Maßnahmen gegen hochgefährliche Pestizide (HHPs), die für erhebliche Gesundheits- und Umweltschäden verantwortlich sind, werden nur sehr langsam ergriffen, da es keine international anerkannte Liste von HHPs gibt, obwohl bereits Kriterien für deren Erstellung bestehen. Zusammenfassend lässt sich sagen, dass Kameruns Ansatz zur Regulierung gefährlicher Chemikalien, wie der vieler Entwicklungsländer, stark von der bereits bestehenden internationalen Gesetzgebung geprägt ist.
Warum gehen Entwicklungsländer Verpflichtungen ein, die sie kaum
einhalten können?
Der wichtigste Aspekt globaler Chemikalienabkommen in Entwicklungs-
und Schwellenländern ist die finanzielle Unterstützung bei der
Umsetzung, da diese Länder nur begrenzte Ressourcen und Kapazitäten
zur Verfügung haben. Leider ist dies noch nie in einem solchen Umfang
geschehen, dass Entwicklungs- und Schwellenländer ausreichende
Maßnahmen ergreifen konnten. Selbst wenn Hilfe angeboten wird, werden
Geber ihren Versprechungen unserer Erfahrung nach oftmals nicht
gerecht. Dies wird als Betrug oder mangelndes Engagement wahrgenommen.

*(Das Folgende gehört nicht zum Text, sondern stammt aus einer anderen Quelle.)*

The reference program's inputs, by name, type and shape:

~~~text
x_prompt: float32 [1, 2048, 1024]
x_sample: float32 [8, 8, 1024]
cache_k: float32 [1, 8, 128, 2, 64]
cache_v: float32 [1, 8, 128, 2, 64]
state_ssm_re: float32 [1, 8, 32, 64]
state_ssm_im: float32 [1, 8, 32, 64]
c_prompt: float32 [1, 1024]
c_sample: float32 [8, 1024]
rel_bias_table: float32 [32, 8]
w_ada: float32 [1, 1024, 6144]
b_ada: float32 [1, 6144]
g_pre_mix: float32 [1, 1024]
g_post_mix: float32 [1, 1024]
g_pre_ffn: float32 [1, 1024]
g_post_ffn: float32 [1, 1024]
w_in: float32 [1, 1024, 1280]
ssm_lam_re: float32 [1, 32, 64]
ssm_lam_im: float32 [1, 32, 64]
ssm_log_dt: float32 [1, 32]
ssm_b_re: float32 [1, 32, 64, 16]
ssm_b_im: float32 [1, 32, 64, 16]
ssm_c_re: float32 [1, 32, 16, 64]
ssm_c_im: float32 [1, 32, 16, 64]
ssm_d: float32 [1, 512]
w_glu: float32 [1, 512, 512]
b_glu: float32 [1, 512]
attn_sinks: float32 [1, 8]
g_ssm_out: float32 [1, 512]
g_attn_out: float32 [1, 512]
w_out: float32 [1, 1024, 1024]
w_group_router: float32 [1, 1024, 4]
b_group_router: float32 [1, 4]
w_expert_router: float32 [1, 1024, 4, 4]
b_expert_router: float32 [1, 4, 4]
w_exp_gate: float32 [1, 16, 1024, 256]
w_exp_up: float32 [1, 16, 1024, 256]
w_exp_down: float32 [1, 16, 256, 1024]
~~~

Es entsteht der Eindruck, dass SAICM-InteressensvertreterInnen viel
Ressourcen und Energie aufwenden, um Aktionspläne und Resolutionen zu
entwickeln, aber weniger für deren Umsetzung unternehmen. Ein
wichtiger Schritt wäre es diesbezüglich, Chemikalien als politische
Priorität zu definieren und sie in dem Komplex nachhaltige Entwicklung
und internationale Zusammenarbeit zu behandeln.
Während SAICM-VertreterInnen ein neues Rahmenwerk für die Zeit nach 2020 aushandeln, ist es unmöglich, sich eine Zukunft ohne umfassende internationale Anstrengungen zur Verbesserung der Chemikaliensicherheit vorzustellen. Ein gestärktes Rahmenwerk mit angemessener politischer Priorität wird für die Zukunft Afrikas essenziell sein. Nichtregierungsorganisationen (NGOs) werden bei diesen Bemühungen eine wichtige Rolle spielen, so wie sie auch bei der Umsetzung von SAICM von Bedeutung waren. Das Centre de Recherche et d'Education pour le Développement (CREPD) zeigt, wie wichtig es ist, dass mehrere Interessengruppen zu Vorschriften über Blei in Farben, über die Verringerung der Quecksilberbelastung oder zu anderen Fragen der Chemikaliensicherheit in Kamerun beitragen. Dies war unter anderem durch die Finanzierung des Schnellstartprogramms im Rahmen von SAICM möglich, welche die Regierung auch bei der Umsetzung unterstützte.
Als SAICM-Präsident spielt Deutschland eine Schlüsselrolle bei der Schaffung eines Rahmens, der es ermöglicht, einen Großteil der weltweit dringlichsten Probleme der Chemikaliensicherheit durch ein Abkommen anzugehen. Dieses muss natürlich mit der gebotenen politischen Priorität und angemessenen Ressourcen ausgestattet werden. Wir haben keinen Zweifel daran, dass Deutschland dieser Aufgabe gewachsen ist und sie im Sinne der Nord-Süd-Solidarität für eine gesündere und sicherere Welt angeht.
Autor
Gilbert Kuepououo ist Mitbegründer und seit 2005
Leiter von CREPD, einer gemeinnützigen NGO mit Sitz in Kamerun.
Aus dem Englischen von Lina Gerstmeyer.
Das Forum Umwelt & Entwicklung wurde 1992 nach der UN-Konferenz für
Umwelt und Entwicklung gegründet und koordiniert die Aktivitäten der
deutschen NROs in internationalen Politikprozessen zu nachhaltiger
Entwicklung. Rechtsträger ist der Deutsche Naturschutzring,
Dachverband der deutschen Natur-, Tier- und Umweltschutzverbände (DNR)
e.V.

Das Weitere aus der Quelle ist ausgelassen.